Monday, Apr. 18, 2005

The Artist as a Very Young Critic

By R.Z. Sheppard

Like generations of authors before him, Edgar Lawrence Doctorow blends fact and fancy and calls the results novels. His tragedy of political passion, The Book of Daniel, was based conspicuously on the Rosenberg atom-spy case. Although he changed names and broadened perspectives, it was impossible to turn a page without thinking about Julius and Ethel Rosenberg on their way to the electric chair. The real had again overpowered the imagined.

Ragtime solved this problem in high style. Its storybook setting in America before World War I gave Doctorow enough distance to rewrite history. Nobody complained when Sigmund Freud visited Coney Island, Henry Ford conspired with J.R. Morgan, or Evelyn Nesbit (the Girl in the Red Velvet Swing) was converted by Anarchist Emma Goldman. Wrapped in nostalgia, Doctorow's dramatizations of rapacious capitalism, racism and revolution were defused of controversy. Unlike Daniel, a dredger of bad memories and mixed feelings, Ragtime was a safe book.

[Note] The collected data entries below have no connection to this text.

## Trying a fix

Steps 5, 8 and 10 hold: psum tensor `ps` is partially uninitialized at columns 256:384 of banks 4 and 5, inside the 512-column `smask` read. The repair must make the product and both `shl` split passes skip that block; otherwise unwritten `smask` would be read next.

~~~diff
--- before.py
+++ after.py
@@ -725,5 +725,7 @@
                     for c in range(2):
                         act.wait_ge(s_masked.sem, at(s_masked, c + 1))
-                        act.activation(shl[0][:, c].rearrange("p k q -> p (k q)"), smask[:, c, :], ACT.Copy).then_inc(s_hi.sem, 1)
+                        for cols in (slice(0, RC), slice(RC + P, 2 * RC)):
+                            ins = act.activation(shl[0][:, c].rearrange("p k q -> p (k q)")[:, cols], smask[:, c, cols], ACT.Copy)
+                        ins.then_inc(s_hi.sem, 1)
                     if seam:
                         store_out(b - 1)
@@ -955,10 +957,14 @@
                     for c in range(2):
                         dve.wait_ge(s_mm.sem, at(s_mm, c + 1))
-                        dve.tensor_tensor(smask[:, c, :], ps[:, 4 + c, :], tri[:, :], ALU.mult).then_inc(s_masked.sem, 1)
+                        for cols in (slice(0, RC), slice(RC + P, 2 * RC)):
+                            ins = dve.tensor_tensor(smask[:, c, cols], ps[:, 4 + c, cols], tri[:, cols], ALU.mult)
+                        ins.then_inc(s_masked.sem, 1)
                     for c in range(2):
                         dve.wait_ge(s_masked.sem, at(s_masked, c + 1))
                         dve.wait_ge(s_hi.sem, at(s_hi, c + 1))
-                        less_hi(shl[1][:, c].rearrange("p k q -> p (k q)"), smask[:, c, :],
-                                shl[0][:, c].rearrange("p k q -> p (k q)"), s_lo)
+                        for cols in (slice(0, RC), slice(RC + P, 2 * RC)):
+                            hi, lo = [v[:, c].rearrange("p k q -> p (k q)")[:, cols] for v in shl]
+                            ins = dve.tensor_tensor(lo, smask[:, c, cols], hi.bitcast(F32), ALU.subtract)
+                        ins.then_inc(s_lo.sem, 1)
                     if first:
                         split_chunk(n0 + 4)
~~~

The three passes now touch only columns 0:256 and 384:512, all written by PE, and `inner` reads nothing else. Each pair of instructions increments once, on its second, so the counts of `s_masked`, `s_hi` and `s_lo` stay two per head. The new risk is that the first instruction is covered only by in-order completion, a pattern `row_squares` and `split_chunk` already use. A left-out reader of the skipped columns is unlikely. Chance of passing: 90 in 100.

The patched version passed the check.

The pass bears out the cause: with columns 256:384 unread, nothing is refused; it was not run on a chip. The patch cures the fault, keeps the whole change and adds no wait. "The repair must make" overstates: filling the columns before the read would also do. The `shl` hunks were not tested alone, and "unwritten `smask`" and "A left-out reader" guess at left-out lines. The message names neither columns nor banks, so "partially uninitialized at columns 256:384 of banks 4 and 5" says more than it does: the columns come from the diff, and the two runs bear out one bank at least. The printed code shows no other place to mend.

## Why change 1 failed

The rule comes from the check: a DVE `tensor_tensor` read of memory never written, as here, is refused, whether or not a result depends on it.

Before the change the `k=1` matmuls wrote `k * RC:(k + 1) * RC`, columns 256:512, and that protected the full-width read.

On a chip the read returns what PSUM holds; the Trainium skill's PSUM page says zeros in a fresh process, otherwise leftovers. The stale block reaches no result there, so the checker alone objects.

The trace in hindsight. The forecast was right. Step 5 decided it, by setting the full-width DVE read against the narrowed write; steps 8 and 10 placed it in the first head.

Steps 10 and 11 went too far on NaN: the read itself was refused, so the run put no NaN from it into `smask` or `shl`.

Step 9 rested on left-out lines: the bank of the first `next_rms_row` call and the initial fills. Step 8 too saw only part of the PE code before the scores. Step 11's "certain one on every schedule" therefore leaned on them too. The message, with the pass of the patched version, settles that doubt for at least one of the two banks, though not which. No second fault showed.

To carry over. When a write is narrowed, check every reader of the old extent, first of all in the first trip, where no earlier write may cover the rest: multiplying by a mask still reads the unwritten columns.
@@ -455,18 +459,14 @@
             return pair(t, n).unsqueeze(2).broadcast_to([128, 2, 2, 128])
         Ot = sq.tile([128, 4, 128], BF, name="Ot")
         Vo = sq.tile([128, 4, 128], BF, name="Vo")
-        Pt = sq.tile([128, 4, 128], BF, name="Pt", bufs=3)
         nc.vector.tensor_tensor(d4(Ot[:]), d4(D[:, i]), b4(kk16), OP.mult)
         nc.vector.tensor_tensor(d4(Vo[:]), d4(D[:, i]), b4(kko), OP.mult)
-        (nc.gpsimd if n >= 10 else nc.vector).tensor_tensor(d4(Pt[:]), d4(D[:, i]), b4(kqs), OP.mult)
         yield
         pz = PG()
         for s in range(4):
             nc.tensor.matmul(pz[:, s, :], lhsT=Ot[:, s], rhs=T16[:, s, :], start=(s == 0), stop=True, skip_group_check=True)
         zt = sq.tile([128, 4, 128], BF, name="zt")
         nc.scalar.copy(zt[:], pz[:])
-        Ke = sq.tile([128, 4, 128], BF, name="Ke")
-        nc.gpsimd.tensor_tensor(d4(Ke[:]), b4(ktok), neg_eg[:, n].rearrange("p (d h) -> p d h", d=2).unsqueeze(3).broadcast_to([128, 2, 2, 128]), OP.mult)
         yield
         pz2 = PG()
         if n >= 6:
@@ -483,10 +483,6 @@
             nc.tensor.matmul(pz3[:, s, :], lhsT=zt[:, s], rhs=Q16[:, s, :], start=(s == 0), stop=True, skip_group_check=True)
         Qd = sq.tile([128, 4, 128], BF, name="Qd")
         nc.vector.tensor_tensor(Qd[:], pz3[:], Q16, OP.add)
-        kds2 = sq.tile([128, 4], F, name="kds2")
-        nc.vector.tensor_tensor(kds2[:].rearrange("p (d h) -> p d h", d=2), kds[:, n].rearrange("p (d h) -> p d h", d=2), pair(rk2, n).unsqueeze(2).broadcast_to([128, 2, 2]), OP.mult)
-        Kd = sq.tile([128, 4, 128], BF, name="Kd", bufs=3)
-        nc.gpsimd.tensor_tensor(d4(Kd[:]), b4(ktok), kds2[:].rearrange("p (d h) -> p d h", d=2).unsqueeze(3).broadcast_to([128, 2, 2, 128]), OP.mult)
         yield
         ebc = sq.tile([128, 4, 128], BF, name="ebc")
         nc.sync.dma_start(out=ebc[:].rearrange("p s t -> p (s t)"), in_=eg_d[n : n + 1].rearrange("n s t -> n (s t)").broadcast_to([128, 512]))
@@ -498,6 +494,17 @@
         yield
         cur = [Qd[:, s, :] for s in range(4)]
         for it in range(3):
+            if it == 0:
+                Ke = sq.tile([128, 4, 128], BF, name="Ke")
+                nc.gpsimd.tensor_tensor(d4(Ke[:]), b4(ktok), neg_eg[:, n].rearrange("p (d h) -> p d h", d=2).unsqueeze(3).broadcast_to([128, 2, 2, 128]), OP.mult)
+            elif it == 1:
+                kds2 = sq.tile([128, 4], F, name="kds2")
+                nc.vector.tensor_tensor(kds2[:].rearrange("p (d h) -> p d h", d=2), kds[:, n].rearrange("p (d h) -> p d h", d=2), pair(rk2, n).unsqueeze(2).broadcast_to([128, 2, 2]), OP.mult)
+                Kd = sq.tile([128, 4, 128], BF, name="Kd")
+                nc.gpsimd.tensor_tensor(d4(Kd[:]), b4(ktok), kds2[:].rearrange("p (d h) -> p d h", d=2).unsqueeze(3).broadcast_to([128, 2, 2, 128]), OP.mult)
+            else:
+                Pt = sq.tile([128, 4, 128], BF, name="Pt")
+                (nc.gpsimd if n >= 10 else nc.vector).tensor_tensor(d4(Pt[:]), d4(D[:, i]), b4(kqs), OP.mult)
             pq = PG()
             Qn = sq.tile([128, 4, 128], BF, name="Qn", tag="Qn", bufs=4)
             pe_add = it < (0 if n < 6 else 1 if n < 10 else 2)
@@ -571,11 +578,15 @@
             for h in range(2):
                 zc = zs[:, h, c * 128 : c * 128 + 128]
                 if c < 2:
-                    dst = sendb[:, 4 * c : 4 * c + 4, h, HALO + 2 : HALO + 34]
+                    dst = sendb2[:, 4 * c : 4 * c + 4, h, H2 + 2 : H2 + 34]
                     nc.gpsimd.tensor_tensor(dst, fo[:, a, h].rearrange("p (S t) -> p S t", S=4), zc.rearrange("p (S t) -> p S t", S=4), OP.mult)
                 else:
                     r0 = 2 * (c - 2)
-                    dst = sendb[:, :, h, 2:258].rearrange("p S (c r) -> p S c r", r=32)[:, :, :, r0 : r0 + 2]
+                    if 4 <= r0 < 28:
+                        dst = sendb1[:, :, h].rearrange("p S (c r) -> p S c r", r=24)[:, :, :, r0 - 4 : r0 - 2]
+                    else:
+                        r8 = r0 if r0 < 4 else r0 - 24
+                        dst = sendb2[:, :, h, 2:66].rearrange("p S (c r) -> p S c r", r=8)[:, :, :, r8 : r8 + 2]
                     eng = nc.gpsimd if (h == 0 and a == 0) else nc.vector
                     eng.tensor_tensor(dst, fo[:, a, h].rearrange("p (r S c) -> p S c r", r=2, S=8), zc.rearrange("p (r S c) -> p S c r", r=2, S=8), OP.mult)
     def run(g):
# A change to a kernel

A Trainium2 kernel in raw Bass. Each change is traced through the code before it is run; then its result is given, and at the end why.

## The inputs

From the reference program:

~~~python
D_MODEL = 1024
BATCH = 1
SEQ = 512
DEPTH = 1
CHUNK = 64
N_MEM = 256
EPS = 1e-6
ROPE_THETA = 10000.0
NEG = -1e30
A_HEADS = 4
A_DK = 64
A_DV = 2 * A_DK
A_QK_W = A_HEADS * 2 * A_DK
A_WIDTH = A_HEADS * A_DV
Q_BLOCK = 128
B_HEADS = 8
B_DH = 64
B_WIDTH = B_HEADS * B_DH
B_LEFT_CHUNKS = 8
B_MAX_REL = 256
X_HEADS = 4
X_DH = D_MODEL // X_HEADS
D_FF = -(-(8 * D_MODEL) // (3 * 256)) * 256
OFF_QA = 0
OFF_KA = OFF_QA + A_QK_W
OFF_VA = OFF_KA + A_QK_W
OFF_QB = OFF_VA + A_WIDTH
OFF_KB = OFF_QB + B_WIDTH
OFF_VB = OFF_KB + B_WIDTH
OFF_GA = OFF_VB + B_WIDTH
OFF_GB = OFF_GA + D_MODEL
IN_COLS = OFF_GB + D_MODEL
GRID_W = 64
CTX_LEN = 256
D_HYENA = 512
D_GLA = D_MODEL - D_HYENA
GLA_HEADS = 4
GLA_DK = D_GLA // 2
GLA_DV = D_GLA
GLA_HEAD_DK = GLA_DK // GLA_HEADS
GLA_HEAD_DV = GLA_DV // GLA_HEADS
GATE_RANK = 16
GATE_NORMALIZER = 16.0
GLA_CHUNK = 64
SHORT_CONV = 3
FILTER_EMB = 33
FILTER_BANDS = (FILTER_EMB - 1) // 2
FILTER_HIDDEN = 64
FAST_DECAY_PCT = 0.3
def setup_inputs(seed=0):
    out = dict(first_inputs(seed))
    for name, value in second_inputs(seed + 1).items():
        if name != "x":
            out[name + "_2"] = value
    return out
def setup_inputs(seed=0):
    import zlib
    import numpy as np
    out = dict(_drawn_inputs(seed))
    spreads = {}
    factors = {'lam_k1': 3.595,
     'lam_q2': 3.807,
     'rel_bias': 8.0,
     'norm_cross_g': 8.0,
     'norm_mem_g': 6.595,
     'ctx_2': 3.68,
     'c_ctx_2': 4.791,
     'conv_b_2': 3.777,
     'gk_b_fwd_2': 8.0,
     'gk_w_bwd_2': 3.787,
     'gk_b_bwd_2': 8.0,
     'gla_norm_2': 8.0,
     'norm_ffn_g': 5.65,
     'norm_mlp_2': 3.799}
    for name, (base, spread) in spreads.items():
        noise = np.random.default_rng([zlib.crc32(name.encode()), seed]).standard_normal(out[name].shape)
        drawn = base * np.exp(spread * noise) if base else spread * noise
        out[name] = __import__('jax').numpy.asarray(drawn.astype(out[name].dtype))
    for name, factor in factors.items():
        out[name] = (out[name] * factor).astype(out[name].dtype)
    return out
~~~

By comparison, World's Fair is downright guarded. Doctorow calls it a novel. But the book reads like a memoir, and is unmistakably based on the author's early boyhood in the Bronx. The account begins with a bed wetting in the middle of the Depression and ends on the eve of World War II with a nine-year-old Edgar Altschuler burying a cardboard time capsule containing a Tom Mix decoder badge, his school report on the life of F.D.R., a harmonica and a pair of Tootsy Toy lead rocket ships, "to show I had foreseen the future."

Little Edgar is a witness to the nation's possibilities. He has been to the 1939-40 World's Fair, with its models of superhighways, bullet-shaped automobiles, electrical appliances and television, or "picture radio." He has, in fact, been there twice. The first time he accompanied a friend whose mother worked with Oscar the Amorous Octopus, a titillating sideshow at the amusement park. He returned on a family pass that he had won for his fawning entry in a typical-American-boy contest. The essay is heavy with irony. It also introduces a writer who knows what it takes to get on the bestseller list: "He roots for his home team in football and baseball but also plays sports himself. He reads all the time. It's all right for him to like comic books so long as he knows they are junk. Also, radio programs and movies may be enjoyed but not at the expense of important things. In music he appreciates both swing and symphony. In women he appreciates them all. He does not waste time daydreaming when he is doing his homework. He is kind. He cooperates with his parents. He knows the value of a dollar. He looks death in the face."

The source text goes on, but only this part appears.